Awesome

Differentiating Concepts and Instances for Knowledge Graph Embedding

Source code and datasets of EMNLP2018 paper: "Differentiating Concepts and Instances for Knowledge Graph Embedding". https://arxiv.org/abs/1811.04588

News

Thanks to Shengding Hu for providing the PyTorch version of the training code.

Dataset

We provide YAGO39K and M-YAGO39K dataset we used in this work in data/YAGO39K directory. The meanings of these files are explained as follows:

data/YAGO39K/Train

instance2id.txt, concept2id.txt, relation2id.txt: the id of every instance, concept and relation in this dataset.
triple2id.txt: normal triples represented as ids with format [head_instance_id tail_instance_id relation_id].
instanceOf2id.txt: instanceOf triples represented as ids with format [instance_id concept_id].
subClassOf2id.txt: subClassOf triples represented as ids with format [sub_concept_id concept_id].

data/YAGO39K/Valid

triple2id_positive.txt, instanceOf2id_positive.txt, subClassOf2id_positive.txt: positive triples from YAGO dataset.

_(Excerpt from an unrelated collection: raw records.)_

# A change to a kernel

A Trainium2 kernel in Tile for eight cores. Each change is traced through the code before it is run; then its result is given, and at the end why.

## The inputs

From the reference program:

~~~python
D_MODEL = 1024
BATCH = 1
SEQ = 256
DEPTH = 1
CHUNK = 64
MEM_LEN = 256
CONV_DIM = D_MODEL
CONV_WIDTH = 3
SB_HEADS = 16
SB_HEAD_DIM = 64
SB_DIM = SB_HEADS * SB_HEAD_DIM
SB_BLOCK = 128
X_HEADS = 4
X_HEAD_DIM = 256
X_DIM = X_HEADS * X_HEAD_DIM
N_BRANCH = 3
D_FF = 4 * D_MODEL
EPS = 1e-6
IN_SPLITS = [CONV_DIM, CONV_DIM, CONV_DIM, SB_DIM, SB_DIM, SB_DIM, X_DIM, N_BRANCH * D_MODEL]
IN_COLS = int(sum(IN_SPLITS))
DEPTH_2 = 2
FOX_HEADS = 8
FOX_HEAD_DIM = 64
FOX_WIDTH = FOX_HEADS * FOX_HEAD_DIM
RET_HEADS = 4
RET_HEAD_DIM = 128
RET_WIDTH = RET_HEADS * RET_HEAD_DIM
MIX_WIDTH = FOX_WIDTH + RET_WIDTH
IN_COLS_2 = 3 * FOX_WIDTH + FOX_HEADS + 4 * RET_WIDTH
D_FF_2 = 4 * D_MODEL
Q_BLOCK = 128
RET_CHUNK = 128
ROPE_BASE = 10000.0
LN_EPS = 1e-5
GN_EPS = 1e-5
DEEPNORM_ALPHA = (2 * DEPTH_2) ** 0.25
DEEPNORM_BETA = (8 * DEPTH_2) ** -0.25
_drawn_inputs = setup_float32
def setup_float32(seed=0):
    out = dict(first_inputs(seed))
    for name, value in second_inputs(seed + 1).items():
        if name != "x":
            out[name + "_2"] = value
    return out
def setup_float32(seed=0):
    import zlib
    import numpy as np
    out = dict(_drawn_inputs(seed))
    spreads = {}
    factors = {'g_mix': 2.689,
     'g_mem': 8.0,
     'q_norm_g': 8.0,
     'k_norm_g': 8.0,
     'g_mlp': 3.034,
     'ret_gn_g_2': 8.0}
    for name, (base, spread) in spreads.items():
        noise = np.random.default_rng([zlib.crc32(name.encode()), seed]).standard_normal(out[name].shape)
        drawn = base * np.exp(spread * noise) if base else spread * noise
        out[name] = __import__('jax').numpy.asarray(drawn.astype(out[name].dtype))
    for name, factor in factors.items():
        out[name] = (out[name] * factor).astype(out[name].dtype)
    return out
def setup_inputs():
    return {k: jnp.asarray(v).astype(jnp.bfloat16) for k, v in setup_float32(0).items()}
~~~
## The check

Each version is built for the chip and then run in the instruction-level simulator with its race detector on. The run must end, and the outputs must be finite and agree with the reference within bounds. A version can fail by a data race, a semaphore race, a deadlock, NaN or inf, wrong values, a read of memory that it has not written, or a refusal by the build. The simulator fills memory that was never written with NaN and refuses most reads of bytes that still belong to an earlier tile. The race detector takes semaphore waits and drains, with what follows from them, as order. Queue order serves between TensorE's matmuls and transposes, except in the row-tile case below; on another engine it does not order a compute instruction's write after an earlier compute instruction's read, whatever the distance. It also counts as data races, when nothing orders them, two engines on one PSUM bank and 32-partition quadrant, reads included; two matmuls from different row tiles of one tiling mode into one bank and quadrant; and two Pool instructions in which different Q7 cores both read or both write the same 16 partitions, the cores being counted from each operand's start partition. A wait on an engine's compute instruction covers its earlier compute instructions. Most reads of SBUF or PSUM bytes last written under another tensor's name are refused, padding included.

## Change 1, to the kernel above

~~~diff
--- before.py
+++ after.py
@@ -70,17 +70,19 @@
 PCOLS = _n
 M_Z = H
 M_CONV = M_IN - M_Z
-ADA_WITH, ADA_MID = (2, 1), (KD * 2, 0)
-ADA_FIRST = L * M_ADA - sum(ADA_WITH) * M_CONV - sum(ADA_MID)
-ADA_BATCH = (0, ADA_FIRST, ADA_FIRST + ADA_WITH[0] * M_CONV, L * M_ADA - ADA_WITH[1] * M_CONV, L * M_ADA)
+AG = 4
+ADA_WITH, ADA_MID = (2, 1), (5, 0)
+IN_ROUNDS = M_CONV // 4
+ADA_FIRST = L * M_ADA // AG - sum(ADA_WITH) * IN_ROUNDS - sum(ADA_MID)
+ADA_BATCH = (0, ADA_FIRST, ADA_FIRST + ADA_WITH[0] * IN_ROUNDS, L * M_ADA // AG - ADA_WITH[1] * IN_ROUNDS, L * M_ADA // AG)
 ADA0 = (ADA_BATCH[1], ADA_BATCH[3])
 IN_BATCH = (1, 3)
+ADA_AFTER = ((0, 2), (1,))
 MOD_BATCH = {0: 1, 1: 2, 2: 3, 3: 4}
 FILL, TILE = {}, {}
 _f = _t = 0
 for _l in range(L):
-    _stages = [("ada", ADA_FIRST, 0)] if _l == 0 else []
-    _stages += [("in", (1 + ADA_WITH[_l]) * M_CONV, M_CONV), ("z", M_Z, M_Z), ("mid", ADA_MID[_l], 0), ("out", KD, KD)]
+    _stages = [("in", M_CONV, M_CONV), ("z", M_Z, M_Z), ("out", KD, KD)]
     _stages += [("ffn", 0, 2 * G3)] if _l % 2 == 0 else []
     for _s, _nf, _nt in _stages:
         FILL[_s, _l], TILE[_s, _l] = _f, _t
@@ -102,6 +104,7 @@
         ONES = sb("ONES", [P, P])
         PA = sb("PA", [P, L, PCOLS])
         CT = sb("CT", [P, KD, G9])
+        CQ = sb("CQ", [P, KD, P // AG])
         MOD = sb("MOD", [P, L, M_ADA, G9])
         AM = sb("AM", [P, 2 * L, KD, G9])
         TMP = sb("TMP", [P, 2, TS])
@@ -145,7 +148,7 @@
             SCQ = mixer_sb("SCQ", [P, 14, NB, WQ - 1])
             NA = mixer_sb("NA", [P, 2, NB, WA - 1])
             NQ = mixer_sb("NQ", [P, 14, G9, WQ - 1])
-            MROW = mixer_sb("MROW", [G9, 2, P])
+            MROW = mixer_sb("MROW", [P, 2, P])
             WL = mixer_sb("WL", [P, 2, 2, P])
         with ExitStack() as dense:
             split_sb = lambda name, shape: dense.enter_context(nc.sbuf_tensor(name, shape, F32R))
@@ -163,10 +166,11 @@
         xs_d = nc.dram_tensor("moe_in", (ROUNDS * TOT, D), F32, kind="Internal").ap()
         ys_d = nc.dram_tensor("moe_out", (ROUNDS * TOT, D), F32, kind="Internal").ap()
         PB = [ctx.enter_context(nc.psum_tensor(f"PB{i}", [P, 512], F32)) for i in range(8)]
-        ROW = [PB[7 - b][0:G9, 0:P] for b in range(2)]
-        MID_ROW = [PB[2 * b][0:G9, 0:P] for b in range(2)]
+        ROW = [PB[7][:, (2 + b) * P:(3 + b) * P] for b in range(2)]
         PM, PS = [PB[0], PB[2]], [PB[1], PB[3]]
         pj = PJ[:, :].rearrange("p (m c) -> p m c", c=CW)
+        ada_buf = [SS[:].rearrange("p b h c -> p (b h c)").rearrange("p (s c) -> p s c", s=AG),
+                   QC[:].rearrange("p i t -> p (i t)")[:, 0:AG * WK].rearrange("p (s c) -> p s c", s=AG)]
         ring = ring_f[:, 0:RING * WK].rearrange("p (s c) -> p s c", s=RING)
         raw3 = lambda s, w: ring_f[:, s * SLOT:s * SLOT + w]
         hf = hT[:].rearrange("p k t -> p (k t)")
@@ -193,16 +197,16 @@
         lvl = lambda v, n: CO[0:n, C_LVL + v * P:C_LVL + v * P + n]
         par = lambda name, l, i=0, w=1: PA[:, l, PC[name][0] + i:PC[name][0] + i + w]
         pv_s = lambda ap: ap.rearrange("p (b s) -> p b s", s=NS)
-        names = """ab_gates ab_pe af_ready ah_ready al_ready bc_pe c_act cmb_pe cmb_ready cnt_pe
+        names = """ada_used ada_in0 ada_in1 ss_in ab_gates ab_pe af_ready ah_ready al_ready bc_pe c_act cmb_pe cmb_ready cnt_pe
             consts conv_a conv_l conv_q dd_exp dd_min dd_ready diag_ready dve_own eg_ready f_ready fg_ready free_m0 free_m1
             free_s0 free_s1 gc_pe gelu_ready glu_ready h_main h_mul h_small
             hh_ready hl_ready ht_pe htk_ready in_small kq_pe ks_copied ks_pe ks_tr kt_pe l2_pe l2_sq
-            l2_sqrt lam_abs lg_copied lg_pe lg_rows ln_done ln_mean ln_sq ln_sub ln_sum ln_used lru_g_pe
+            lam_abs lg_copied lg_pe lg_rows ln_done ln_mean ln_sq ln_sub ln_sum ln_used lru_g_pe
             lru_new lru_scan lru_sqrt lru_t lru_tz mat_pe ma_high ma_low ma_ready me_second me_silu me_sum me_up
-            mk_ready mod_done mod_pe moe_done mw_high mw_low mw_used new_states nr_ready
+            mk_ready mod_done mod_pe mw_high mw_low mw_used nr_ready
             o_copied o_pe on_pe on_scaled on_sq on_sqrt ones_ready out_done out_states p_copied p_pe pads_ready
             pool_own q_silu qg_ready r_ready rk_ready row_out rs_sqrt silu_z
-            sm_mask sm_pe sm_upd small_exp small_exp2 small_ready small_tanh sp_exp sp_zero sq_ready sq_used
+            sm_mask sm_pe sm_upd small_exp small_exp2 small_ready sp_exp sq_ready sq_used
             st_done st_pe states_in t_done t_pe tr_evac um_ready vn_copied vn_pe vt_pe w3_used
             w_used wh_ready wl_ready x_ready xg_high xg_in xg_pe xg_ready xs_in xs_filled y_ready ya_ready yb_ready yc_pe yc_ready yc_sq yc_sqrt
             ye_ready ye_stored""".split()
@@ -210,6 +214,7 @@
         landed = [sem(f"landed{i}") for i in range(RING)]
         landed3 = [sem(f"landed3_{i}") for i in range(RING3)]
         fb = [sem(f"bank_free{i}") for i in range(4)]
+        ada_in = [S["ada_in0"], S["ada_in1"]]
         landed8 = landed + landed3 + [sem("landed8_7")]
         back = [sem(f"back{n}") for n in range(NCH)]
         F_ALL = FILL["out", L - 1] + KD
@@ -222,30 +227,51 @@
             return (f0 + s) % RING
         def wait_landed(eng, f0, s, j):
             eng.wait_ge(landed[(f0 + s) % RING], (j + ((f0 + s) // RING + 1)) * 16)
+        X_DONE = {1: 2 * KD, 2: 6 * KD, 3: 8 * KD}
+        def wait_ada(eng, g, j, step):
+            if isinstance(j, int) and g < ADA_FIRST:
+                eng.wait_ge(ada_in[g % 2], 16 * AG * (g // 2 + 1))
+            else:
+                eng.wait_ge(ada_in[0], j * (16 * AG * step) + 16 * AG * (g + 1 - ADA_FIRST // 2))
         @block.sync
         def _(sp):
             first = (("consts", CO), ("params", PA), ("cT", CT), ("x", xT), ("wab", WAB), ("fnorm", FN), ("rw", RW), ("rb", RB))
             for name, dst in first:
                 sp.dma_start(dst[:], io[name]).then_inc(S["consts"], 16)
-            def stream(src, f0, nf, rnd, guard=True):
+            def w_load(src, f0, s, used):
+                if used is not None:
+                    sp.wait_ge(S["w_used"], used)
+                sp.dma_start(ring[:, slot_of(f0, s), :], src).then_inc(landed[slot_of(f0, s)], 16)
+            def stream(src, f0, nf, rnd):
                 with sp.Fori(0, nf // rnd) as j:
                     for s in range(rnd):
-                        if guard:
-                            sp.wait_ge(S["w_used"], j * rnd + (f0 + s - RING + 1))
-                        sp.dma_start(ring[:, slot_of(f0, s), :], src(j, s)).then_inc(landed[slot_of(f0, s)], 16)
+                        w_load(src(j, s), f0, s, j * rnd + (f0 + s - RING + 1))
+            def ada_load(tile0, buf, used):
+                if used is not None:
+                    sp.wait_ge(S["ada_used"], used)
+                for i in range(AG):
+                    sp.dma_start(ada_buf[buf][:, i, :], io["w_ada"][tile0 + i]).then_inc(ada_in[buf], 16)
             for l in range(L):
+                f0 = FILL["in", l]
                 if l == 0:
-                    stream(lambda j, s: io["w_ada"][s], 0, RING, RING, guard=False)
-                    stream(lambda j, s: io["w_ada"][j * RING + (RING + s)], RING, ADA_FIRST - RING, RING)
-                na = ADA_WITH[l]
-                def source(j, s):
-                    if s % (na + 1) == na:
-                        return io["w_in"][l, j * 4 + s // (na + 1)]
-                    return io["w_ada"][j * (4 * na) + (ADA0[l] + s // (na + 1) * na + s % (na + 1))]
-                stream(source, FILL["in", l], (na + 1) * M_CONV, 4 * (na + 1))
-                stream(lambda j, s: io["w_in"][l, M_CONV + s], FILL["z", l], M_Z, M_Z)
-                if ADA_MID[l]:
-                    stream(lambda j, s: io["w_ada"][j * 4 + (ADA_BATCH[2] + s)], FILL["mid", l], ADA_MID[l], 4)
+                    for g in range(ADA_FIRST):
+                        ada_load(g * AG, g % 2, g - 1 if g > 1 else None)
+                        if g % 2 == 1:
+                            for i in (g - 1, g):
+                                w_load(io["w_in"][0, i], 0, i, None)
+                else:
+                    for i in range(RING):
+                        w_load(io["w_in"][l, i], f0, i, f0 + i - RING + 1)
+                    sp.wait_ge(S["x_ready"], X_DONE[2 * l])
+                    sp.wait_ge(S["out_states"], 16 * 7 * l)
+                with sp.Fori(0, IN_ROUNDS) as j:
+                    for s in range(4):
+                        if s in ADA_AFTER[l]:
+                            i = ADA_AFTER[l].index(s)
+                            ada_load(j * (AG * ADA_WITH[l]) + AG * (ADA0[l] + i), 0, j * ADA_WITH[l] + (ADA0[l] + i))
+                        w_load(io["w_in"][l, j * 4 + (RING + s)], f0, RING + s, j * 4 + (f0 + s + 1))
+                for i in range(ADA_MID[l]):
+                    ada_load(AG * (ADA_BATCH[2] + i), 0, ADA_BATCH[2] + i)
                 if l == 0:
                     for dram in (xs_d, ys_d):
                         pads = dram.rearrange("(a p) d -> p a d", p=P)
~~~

Their formats are the same as those in data/YAGO39K/Train.
triple2id_negative.txt, instanceOf2id_negative.txt, subClassOf2id_negative.txt: negative triples generated by us, which will be used in Triple Classification experiments.

data/YAGO39K/Test

the test dataset, which is similar to data/YAGO39K/Valid.

data/YAGO39K/M-Valid

the valid dataset for M-YAGO39K. The formats of all files are the same as those in data/YAGO39K/Valid.

data/YAGO39K/M-Test

the test dataset for M-YAGO39K. The formats of all files are the same as those in data/YAGO39K/Test.

Codes

The source codes of our work are put in the folder src/.

Compile

cd src
make

Train

cd src
./transC

You can add the following optional parameters when running transC:

-dim: the vector size.
-margin: the margin for normal triples.
-margin_ins: the margin for instanceOf triples.
-margin_sub: the margin for subClassOf triples.
-data: the dataset that you want to use. You can only choose YAGO39K in current vision.
-l1flag: it can be 1 or 0, 1 means using L1 loss and 0 means L2 loss.
-bern: it can be 1 or 0, 1 means using "bern" strategy and 0 means using "unif" strategy.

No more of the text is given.